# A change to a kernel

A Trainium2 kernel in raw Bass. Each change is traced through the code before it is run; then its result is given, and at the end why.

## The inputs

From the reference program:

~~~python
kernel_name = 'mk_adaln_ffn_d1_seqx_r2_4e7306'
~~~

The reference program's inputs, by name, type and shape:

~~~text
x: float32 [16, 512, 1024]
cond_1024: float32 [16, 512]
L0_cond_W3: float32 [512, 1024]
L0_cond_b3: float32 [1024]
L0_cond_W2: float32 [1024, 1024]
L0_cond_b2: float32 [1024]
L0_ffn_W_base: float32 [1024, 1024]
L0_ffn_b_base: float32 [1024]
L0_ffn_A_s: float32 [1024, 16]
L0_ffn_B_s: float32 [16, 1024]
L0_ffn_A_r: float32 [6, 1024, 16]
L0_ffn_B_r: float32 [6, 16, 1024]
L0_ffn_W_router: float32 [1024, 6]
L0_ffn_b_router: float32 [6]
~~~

INSTRUCTIONS FOR THE TASK:
Going from the line that contains "L0_ffn_W_base: float32 [1024, 1024]" to the last line of the records, reproduce every line as written.

FINAL ANSWER:
L0_ffn_W_base: float32 [1024, 1024]
L0_ffn_b_base: float32 [1024]
L0_ffn_A_s: float32 [1024, 16]
L0_ffn_B_s: float32 [16, 1024]
L0_ffn_A_r: float32 [6, 1024, 16]
L0_ffn_B_r: float32 [6, 16, 1024]
L0_ffn_W_router: float32 [1024, 6]
L0_ffn_b_router: float32 [6]
~~~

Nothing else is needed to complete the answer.